Natural selection remains a preeminent theory in modern biology

  • Occurs when some phenotypes are more fit than other phenotypes

  • Animals possessing more fit phenotypes leave more offspring than those with less fit phenotypes

  • Alleles responsible for greater fitness increase in frequency in subsequent generations.

  • Changing allelic frequencies mean that Hardy–Weinberg equilibrium is absent, and evolution is occurring

  • gradualism: slowly progressing of new traits

  • punctuated equilibrium: change stays for a while, then big shift that stays for a while, and repeats

  • Selection Pressure: The environmental factors that favor certain phenotypes over others, thereby influencing allele frequencies.

Natural Selection Types:

1. Directional Selection

  • Directional Selection: A type of selection that favors one extreme phenotype over others.

    • population shifts due to one allele/trait being able to survive better in environment and reproduce more successfully than others, leading to a gradual increase in that trait within the population.

    • Example: Mice coloration affected by background color changes.

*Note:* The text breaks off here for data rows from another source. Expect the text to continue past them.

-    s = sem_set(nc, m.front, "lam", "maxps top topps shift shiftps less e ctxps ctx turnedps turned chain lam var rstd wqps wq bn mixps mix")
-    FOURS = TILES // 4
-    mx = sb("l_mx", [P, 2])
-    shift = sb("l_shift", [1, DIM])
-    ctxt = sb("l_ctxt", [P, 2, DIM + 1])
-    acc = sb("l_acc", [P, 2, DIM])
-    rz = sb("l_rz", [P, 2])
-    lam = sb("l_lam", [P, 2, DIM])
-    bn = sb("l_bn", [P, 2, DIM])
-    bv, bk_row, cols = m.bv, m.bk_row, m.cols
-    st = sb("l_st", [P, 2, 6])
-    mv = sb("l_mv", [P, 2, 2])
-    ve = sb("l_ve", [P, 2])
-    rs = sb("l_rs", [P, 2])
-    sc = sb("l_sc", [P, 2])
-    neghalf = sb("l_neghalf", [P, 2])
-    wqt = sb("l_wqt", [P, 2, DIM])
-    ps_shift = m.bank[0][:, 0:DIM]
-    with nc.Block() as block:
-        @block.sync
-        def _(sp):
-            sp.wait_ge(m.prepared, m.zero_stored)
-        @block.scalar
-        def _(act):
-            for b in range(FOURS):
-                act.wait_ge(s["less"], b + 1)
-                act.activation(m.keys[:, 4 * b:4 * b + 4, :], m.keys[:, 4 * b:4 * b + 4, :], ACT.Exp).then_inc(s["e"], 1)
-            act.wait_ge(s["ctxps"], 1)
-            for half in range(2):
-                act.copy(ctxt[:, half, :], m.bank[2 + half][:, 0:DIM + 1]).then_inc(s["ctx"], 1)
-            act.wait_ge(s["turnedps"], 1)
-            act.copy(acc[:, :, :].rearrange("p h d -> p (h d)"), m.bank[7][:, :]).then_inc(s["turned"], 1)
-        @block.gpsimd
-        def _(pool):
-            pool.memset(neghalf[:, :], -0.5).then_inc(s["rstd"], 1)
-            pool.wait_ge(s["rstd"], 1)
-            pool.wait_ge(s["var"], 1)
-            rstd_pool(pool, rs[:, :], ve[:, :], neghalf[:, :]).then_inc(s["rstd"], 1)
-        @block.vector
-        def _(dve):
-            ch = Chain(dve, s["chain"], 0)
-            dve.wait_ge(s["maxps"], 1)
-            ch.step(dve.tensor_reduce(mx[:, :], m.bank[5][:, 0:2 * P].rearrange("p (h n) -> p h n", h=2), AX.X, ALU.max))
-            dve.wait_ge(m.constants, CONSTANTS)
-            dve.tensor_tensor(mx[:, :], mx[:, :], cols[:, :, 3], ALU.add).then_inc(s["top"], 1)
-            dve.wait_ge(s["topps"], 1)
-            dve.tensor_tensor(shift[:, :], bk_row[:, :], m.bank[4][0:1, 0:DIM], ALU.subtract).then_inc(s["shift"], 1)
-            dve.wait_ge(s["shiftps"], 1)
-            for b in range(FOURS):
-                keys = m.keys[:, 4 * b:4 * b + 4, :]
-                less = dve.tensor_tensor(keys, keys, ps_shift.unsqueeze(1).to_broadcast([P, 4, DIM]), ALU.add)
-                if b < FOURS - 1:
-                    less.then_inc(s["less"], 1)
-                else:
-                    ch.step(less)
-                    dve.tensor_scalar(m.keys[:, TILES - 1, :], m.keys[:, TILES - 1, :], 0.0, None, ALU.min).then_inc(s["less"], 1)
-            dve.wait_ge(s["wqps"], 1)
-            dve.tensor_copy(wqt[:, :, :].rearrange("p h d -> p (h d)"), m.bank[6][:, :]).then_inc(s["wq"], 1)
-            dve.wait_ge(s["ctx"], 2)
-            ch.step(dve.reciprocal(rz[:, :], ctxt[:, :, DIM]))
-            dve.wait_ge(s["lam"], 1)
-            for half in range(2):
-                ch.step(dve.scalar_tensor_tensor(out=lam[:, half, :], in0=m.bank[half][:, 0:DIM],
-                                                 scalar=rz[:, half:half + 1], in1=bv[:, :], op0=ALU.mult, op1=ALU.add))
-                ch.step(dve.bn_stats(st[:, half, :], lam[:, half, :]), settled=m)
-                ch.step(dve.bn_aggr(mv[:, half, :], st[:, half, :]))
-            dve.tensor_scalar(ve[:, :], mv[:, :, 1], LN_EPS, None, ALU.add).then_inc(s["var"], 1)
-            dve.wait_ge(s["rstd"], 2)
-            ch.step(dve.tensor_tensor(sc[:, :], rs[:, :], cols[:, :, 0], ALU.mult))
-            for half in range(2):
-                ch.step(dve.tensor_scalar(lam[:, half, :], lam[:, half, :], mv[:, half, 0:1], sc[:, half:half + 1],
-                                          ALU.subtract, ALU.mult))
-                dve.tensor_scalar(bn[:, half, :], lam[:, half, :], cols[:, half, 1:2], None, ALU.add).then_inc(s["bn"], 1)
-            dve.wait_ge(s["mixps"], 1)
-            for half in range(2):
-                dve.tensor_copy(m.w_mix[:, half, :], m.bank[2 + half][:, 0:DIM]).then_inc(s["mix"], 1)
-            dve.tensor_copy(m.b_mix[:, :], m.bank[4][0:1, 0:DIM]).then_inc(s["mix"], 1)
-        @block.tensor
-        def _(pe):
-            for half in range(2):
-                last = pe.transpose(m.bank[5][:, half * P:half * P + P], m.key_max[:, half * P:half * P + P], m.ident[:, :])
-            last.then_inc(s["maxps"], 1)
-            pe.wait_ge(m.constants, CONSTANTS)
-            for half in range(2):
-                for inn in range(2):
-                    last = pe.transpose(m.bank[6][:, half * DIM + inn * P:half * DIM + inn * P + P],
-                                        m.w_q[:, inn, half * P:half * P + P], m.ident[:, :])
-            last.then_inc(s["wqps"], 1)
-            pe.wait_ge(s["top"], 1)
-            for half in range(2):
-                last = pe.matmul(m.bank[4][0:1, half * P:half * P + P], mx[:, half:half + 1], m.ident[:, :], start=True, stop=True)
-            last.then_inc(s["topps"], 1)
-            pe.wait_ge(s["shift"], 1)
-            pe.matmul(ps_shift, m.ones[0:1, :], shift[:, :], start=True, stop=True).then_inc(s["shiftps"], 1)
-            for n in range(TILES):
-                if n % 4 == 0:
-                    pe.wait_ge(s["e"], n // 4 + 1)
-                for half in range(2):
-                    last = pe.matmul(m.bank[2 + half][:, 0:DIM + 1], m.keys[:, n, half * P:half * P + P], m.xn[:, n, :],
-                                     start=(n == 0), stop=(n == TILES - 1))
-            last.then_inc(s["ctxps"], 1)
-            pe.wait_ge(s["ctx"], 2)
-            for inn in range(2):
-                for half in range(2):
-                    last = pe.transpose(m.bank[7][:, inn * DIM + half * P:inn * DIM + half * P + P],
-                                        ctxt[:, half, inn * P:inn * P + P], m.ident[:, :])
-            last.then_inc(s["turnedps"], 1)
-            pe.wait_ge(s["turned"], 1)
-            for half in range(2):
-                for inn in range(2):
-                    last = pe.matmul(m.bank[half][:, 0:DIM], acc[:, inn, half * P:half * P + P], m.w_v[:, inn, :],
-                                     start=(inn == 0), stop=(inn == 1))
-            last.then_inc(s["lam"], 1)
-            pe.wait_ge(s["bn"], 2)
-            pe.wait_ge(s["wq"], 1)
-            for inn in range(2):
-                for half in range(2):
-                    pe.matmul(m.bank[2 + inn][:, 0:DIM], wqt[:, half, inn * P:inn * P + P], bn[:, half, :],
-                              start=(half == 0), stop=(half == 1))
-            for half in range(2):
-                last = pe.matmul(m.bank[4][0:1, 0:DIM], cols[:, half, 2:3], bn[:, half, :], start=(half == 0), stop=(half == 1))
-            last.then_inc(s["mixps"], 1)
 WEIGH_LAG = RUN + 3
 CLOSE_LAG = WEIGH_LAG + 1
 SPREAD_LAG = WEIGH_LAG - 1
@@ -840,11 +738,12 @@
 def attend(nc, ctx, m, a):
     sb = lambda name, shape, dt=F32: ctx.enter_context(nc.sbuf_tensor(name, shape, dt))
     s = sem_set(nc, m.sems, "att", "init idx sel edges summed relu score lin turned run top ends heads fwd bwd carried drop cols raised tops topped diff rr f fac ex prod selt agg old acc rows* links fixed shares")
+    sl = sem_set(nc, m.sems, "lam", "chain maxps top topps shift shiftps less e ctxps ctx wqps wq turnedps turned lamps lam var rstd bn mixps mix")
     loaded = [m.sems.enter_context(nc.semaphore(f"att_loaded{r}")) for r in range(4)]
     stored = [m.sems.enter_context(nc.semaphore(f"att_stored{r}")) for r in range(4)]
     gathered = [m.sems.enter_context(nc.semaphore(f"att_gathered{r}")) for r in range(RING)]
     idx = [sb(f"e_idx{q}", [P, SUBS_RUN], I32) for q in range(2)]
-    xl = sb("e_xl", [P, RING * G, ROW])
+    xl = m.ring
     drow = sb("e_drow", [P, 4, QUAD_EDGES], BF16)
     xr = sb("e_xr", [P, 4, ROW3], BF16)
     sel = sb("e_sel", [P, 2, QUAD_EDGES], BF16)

      • In an environment where dark soil becomes prevalent, darker mice may survive better due to their camouflage against predators.

2. Stabilizing Selection

  • Stabilizing Selection: Favors intermediate variants and acts against extremes.

  • Example: Human birth weights.

    • Distribution of birth weights shows that weights between 6-8 pounds are optimal for survival, while weights that are too low (underweight) or too high (overweight) reduce survival chances due to complications for both the baby and mother.

3. Disruptive Selection

  • Disruptive Selection: Favors individuals at both extremes of the phenotypic range over intermediates.

  • Example: Darwin's finches.

    • In environments where either small or large seeds are available but not medium-sized seeds, individuals with either very small or very large beaks are favored over those with intermediate beak sizes.